Manila is a sprawling urban jungle. It isn’t exactly a place for a walking tour. Ching arranged for a mini-van tour that could whisk around the city and then out to the suburbs to visit a cousin’s fish farm.

We started off the morning at the “wet market.” This indoor market is one of the largest in Manila. You can buy rice and dry goods, but also fresh meat, sausages, vegetables and fresh fish. By fresh fish, I mean live fish. I wandered around – careful not to slip on the wet floor – while I filmed the vendors and sounds. It was a great market. It didn’t really smell much. Not rotten at least. The fish and meat vedors had chopping blocks where they were cleaning and filleting fish and butchering the meat. Those blocks didn’t look too sanitary. Other than that, the market was pretty clean. The floor was slick and wet though – hence the name, “wet market.”

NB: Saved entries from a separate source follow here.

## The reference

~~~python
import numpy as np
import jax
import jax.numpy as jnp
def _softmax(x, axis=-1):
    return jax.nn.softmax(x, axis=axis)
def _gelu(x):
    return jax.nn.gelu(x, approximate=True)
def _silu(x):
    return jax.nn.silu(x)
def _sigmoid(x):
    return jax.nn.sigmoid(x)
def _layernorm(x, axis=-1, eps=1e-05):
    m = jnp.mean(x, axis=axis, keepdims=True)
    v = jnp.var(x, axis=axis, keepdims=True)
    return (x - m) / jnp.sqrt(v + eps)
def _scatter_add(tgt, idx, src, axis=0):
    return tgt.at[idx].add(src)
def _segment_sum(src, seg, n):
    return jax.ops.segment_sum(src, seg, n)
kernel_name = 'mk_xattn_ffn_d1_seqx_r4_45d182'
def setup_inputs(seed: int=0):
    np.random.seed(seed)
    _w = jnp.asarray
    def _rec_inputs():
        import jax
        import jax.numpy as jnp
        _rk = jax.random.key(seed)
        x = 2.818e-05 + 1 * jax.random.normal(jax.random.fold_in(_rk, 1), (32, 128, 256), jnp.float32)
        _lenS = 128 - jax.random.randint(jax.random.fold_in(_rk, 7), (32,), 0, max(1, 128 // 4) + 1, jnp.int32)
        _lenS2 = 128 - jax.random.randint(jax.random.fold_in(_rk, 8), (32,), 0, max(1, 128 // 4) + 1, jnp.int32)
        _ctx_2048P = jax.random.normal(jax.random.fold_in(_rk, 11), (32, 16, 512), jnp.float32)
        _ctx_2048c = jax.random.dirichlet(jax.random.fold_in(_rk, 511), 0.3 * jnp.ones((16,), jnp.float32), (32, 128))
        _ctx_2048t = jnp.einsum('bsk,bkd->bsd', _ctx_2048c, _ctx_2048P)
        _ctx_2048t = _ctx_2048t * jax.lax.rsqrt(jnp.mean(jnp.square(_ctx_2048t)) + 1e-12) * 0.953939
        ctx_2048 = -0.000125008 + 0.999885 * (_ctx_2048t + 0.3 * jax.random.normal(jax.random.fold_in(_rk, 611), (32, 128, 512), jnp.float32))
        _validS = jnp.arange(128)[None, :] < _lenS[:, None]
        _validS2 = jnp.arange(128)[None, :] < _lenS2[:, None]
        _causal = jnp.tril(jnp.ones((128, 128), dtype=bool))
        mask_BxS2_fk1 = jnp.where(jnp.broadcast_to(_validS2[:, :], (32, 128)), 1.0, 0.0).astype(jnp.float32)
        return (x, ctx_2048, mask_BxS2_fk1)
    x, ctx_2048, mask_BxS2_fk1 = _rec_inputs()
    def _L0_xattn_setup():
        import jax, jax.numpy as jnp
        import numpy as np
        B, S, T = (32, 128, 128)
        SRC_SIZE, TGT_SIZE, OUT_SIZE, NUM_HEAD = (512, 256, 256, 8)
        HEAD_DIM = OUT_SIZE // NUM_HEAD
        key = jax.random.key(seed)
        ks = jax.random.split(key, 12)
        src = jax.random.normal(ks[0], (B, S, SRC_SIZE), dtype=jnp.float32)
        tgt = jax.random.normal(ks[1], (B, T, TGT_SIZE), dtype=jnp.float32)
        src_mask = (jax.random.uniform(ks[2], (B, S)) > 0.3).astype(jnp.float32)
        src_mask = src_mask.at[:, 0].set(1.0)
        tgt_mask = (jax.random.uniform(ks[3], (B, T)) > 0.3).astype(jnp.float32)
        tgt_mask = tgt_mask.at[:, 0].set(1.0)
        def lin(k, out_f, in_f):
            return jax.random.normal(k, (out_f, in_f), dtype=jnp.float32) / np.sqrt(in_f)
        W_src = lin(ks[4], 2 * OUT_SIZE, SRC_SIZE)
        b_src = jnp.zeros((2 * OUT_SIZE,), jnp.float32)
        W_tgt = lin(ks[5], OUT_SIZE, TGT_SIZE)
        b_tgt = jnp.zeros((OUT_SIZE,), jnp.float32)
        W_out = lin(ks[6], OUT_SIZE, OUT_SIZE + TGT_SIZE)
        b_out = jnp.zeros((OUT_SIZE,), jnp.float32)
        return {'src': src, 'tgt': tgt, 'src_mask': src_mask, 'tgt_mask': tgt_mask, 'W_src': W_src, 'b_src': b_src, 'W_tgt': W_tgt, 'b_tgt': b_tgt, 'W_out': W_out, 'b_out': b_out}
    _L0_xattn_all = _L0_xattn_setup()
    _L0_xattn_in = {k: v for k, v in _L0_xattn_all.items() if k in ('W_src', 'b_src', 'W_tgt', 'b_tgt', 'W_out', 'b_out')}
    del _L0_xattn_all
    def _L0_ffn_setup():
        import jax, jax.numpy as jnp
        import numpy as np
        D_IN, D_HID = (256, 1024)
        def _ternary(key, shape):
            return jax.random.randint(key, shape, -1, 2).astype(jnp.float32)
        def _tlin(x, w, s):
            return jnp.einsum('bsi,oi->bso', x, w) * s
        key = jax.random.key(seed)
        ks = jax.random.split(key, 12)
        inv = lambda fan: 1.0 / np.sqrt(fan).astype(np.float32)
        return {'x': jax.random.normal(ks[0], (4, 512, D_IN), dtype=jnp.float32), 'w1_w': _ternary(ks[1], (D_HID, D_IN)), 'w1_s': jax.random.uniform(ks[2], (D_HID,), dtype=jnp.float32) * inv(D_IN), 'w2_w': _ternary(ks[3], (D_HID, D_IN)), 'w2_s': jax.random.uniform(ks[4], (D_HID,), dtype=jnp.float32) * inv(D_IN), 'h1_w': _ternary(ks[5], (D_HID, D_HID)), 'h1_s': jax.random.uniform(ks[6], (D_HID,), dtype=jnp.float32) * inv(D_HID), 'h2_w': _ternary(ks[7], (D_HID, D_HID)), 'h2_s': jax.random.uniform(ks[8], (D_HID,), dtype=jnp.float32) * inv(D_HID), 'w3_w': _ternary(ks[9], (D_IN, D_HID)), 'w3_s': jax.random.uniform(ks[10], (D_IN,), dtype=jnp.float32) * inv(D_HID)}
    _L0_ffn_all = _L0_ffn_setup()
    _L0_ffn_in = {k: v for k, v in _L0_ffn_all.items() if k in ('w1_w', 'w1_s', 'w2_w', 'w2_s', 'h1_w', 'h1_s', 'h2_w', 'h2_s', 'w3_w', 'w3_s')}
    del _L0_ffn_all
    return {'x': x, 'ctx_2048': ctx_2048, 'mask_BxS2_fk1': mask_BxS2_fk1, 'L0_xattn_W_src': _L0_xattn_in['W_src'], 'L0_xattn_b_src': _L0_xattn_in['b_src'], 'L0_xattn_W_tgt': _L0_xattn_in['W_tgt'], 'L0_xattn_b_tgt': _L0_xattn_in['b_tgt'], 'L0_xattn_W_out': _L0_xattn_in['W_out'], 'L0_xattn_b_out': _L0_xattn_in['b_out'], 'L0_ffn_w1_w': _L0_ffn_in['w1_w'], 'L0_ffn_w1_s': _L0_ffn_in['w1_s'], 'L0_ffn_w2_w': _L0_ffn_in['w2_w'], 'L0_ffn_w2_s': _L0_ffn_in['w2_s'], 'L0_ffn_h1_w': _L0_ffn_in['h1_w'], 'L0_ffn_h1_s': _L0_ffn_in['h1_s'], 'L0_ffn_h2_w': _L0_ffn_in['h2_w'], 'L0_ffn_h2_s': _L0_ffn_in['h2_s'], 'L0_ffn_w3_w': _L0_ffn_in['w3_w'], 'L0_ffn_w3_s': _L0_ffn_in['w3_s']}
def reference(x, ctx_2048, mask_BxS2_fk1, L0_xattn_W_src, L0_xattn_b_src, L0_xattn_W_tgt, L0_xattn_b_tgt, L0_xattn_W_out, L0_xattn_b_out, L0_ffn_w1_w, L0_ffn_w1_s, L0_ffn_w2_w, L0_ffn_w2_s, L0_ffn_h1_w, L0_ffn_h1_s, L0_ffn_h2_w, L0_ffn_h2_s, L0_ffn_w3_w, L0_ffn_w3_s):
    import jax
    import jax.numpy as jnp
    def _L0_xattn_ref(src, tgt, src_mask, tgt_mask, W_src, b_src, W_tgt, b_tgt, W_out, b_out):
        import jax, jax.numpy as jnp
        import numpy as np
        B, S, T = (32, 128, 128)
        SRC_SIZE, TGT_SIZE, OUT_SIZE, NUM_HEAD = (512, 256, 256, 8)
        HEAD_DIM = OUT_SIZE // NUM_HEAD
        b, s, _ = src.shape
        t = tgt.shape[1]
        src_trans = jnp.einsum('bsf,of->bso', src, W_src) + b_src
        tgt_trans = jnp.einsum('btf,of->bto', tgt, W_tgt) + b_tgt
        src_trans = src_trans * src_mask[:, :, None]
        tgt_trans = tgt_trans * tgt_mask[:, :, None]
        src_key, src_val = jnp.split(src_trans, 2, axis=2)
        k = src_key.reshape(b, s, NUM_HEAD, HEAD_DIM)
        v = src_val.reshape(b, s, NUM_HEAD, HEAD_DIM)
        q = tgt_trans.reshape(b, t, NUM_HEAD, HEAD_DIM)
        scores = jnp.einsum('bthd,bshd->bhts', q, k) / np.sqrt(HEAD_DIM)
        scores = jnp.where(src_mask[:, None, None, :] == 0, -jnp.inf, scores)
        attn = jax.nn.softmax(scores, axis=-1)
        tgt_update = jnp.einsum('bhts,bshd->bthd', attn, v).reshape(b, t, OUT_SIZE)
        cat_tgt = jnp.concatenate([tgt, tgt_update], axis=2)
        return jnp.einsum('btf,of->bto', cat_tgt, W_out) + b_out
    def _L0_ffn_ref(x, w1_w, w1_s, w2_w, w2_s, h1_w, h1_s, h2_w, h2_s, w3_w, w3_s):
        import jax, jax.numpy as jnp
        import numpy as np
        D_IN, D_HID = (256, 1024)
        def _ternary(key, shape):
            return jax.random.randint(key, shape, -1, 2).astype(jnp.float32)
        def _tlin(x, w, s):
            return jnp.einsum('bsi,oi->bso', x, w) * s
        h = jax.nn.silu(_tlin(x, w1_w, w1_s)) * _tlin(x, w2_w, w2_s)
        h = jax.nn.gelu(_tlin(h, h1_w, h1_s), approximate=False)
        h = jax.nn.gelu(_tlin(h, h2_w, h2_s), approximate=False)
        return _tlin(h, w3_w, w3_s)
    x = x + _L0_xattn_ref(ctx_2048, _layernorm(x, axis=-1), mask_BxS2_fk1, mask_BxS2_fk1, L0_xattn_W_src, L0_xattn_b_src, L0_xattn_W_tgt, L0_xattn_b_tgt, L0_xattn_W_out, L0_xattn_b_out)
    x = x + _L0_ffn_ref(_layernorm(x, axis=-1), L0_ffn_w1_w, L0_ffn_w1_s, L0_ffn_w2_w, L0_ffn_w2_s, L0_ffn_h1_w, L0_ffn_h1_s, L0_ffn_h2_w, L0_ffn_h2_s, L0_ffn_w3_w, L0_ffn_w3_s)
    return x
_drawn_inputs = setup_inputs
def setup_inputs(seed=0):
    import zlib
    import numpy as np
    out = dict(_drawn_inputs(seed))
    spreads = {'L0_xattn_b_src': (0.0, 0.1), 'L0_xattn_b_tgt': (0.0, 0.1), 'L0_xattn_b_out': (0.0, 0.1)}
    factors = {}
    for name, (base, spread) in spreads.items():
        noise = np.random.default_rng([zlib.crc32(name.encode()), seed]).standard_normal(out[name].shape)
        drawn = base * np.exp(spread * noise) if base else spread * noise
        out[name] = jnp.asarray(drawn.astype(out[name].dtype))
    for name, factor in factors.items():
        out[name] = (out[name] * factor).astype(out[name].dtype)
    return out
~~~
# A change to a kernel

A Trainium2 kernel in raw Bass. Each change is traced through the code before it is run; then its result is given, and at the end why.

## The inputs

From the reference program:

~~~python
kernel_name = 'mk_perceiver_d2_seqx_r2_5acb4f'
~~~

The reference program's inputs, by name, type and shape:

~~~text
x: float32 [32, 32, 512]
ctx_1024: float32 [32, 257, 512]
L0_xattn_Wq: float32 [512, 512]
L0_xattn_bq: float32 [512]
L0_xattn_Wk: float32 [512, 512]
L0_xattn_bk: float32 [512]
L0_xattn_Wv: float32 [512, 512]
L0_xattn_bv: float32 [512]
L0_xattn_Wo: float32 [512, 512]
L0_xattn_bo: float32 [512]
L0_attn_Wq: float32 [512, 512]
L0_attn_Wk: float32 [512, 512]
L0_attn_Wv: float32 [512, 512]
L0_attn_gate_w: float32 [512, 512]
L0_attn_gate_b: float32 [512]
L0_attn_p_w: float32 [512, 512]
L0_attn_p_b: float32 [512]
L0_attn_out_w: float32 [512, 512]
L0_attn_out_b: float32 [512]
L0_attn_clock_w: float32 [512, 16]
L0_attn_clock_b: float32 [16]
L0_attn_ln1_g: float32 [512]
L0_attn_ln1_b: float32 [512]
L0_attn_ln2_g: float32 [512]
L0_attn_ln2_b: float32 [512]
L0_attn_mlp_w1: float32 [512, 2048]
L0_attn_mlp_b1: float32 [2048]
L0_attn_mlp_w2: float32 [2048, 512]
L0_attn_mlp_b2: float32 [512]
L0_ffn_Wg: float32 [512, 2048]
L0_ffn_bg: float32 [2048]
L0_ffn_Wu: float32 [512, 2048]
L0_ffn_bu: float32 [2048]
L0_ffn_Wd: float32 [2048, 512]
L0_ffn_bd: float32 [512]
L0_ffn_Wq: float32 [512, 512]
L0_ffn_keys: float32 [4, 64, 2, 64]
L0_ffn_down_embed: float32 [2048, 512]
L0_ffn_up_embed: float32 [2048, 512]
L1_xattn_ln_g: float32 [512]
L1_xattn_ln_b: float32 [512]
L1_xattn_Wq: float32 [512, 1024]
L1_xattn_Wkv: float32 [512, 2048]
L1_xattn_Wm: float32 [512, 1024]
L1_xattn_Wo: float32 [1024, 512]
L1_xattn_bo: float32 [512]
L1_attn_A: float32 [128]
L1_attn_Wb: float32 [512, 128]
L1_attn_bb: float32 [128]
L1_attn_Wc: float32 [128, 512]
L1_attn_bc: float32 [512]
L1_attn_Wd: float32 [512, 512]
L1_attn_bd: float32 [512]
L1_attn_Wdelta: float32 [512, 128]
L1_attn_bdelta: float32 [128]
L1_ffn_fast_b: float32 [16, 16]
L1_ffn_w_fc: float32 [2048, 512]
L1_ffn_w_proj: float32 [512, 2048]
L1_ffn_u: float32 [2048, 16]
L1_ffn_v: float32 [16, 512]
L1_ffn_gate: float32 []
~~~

In the afternoon, we traveled a bit outside of metro Manila to visit a cousin’s fish farm. We rowed out in canoes, through the pens, out to the caretakers hut. You need someone to look over the pens at all times so people don’t come in and steal your fish. This is also where the fish feed is stored. This farm raises milk fish – the national fish of the Philippines. They mostly feed on stuff (seaweed, plankton?) in the water, but they are also fed Cheetos. OK, not exactly Cheetos, but the mills that make the Filipino snack chips, cheese puffs and other salty snacks, donate the seconds and expired stock to the fish farms. Nothing wasted, right?

We had a couple of fishing poles along and managed to catch a couple of small fish before rowing back to land.